Abdel Bari Atwan is Editor-In-Chief of London based Al Quds Al Arabi, an Arab language daily newspaper published since 1989. He is a frequent guest on the BBC, known for making controversial, anti-Israeli statements and provoking heated exchanges with adversaries.
On his personal blog, he has criticized President Obama for daring to suggest that Palestinians must acknowledge Israel’s right to exist:
We thought he’d understand the Palestinians’ suffering under Israeli occupation, their humiliation at checkpoints and the whole racist infrastructure of the Zionist state.

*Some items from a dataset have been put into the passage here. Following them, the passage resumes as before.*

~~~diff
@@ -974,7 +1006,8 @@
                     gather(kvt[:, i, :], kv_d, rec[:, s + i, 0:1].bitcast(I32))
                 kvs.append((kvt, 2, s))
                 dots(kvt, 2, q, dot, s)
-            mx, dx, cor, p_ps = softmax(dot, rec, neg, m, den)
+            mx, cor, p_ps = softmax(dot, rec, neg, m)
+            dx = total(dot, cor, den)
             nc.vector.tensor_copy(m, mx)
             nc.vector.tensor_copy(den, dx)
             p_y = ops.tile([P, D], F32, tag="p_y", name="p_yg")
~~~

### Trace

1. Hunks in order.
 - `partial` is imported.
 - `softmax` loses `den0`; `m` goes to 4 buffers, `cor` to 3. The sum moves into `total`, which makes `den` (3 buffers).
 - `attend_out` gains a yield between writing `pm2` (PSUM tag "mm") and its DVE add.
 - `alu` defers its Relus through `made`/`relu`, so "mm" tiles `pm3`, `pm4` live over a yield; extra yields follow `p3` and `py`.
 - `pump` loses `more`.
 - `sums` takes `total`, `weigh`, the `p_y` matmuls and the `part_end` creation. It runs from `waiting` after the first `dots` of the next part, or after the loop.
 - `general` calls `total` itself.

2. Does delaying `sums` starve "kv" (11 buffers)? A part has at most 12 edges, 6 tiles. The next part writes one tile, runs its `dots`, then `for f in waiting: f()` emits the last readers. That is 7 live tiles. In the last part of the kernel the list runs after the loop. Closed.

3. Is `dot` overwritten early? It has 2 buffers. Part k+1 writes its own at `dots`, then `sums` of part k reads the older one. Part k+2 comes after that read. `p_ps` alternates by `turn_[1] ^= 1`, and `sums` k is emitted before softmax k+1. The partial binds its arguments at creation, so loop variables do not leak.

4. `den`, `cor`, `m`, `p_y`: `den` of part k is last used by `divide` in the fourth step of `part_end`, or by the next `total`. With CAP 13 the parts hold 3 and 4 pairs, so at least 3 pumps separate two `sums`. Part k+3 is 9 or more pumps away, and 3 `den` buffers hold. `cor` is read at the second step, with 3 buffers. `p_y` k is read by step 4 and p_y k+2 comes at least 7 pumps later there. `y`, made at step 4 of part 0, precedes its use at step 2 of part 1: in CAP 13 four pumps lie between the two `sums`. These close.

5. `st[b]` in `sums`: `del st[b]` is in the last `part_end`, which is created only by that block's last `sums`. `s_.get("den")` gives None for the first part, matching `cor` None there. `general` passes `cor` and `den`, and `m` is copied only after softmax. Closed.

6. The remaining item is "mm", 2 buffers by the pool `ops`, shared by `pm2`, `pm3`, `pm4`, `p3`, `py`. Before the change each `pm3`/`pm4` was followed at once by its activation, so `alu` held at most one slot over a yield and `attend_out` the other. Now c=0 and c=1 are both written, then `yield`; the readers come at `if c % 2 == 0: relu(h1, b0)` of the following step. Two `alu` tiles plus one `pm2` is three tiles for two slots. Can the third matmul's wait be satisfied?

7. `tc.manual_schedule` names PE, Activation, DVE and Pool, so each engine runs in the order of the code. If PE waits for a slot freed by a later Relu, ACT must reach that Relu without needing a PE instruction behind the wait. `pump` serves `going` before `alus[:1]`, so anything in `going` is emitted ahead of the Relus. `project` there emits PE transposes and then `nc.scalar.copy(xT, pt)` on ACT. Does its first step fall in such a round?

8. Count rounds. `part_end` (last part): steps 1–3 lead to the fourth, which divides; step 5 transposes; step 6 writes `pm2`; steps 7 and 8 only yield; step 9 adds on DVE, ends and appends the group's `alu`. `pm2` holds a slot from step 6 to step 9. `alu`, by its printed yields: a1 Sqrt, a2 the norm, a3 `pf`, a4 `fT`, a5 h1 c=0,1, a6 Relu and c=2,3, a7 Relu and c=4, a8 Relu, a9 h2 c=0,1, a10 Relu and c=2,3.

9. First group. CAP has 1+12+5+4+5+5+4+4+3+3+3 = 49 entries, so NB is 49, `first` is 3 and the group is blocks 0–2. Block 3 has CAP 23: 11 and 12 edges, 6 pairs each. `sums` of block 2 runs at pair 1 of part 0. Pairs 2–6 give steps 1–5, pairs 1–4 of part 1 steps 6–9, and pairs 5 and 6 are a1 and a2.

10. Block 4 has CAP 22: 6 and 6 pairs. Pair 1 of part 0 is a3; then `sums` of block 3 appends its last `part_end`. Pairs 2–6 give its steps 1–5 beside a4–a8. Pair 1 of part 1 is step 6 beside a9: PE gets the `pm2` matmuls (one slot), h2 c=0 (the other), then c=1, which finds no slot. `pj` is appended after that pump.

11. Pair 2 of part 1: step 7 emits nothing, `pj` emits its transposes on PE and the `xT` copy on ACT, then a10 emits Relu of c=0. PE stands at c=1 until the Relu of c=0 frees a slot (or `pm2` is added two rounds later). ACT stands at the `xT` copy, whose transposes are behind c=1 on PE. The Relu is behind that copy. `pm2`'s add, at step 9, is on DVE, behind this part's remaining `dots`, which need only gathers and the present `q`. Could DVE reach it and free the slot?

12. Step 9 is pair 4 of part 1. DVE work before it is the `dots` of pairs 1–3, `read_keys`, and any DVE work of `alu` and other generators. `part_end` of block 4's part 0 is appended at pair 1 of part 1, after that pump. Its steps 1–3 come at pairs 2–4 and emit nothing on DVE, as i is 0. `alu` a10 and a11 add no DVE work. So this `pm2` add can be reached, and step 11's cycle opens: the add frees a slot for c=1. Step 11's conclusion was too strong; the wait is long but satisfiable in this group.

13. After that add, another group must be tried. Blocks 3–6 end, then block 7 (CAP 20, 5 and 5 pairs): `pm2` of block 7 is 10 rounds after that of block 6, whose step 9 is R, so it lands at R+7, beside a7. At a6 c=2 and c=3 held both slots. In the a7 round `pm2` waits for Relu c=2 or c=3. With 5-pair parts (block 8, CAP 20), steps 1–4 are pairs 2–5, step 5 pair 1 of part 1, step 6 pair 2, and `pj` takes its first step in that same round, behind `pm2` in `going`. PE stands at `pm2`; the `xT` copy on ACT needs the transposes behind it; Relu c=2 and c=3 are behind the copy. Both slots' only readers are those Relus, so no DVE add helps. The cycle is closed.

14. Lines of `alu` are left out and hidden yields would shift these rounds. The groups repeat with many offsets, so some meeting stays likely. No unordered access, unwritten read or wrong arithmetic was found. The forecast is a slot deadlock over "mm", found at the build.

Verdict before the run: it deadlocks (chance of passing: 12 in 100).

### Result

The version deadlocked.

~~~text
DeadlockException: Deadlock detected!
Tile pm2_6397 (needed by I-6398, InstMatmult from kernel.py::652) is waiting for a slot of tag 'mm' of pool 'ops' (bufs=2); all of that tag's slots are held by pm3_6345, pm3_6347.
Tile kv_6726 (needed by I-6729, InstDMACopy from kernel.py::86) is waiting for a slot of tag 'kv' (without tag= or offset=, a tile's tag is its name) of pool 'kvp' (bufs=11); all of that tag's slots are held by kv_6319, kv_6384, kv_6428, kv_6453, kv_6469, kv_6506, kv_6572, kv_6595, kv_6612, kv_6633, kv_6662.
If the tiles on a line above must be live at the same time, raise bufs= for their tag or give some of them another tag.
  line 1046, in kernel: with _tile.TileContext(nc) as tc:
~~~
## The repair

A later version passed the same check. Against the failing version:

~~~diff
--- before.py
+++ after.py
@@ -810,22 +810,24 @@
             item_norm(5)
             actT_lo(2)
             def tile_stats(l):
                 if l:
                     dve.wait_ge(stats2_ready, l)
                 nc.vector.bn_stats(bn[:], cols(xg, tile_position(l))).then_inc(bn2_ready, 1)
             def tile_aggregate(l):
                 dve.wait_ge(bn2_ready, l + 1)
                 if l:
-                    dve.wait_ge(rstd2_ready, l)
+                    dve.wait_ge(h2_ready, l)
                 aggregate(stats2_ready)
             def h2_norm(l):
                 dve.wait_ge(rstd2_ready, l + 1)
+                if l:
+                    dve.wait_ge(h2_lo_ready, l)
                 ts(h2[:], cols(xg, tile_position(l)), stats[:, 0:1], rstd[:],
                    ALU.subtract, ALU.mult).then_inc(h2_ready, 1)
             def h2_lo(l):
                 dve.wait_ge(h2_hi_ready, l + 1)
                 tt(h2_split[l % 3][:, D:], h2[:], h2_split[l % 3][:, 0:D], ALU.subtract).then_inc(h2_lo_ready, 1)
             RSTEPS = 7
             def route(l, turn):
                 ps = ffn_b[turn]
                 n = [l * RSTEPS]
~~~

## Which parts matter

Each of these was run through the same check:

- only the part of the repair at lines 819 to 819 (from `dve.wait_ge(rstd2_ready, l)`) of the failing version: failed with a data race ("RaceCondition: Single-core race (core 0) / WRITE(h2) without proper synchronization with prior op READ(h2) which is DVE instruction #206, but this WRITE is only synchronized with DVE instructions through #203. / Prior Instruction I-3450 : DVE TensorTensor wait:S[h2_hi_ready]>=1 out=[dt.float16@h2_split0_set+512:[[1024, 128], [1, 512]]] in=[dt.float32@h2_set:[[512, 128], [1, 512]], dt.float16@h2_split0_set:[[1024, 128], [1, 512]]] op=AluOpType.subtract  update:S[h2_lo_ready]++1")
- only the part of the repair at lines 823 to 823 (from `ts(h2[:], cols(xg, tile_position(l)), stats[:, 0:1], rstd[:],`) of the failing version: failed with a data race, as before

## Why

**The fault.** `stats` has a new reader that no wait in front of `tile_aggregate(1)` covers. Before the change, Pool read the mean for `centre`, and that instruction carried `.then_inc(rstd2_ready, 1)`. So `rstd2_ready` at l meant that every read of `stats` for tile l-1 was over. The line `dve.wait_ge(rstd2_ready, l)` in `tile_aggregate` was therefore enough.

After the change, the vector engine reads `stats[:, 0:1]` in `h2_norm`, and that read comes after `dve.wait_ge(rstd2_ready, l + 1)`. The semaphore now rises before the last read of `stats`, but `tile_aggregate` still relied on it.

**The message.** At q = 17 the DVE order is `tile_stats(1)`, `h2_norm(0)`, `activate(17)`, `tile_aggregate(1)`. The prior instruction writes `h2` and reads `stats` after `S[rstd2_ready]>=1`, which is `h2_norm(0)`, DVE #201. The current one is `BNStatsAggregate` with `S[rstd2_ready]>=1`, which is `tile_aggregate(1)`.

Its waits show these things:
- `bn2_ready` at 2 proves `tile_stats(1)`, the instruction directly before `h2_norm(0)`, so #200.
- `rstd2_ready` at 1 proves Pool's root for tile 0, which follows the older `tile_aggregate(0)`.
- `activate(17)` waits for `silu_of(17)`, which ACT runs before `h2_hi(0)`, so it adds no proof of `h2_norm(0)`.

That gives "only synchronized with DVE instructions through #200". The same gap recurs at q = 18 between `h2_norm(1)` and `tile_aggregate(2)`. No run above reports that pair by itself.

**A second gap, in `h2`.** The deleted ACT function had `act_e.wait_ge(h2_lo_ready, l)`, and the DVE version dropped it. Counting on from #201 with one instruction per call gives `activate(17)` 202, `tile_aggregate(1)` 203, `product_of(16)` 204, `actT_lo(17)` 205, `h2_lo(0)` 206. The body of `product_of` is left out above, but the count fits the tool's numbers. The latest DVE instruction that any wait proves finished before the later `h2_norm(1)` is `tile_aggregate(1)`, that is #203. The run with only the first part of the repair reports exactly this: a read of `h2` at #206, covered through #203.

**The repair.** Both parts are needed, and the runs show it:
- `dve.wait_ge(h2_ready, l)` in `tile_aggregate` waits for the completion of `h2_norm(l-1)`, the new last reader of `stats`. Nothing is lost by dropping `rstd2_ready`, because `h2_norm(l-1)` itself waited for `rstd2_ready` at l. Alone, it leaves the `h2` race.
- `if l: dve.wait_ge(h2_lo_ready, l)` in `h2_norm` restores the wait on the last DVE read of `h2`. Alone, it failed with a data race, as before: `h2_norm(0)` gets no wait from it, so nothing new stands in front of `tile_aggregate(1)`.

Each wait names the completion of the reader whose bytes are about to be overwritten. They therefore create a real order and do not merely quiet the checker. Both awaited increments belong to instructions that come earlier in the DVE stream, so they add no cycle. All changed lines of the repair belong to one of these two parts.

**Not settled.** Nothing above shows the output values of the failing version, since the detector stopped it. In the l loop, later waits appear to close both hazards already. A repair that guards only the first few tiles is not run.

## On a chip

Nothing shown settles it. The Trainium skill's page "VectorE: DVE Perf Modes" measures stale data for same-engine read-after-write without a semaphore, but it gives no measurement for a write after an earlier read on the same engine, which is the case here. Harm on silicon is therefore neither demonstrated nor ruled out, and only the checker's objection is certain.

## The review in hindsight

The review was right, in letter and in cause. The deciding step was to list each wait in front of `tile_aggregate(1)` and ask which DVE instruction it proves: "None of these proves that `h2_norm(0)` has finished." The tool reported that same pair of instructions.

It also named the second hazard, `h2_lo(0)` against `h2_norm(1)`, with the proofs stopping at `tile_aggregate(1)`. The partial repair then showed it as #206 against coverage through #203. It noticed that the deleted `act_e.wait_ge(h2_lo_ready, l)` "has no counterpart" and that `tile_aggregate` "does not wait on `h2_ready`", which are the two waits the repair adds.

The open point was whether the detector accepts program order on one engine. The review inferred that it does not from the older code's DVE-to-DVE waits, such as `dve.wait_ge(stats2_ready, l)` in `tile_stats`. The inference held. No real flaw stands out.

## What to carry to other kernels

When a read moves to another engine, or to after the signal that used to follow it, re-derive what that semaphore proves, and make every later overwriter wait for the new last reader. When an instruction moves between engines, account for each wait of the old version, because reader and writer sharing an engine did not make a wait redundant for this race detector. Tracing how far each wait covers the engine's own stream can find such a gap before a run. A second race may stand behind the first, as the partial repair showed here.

But we were wrong. He has broken our trust and dashed our hopes, reminding us instead of Uncle Tom (from Harriet Beecher Stowe’s 1852 novel, Uncle Tom’s Cabin) – the black servant whose subservience to his white master overcame his humanity.
Barack Hussein Obama surprised us with his speech in Jerusalem when he demanded the Palestinians recognise Israel as a Jewish state and urged the Arab states to recognize Israel. People who deny Israel’s right to exit, Obama reasoned, are like people who deny the Earth and the sky.
If an Israeli journalist called President Obama an “Uncle Tom'” because he called for Israel to recognize the Palestinian’s right to their own state, there would be an outcry from the media and the political left. The journalist and the publication would be condemned. Will there be a condemnation of Mr. Atwan or will he get a pass because he is part of a politically correct protected group?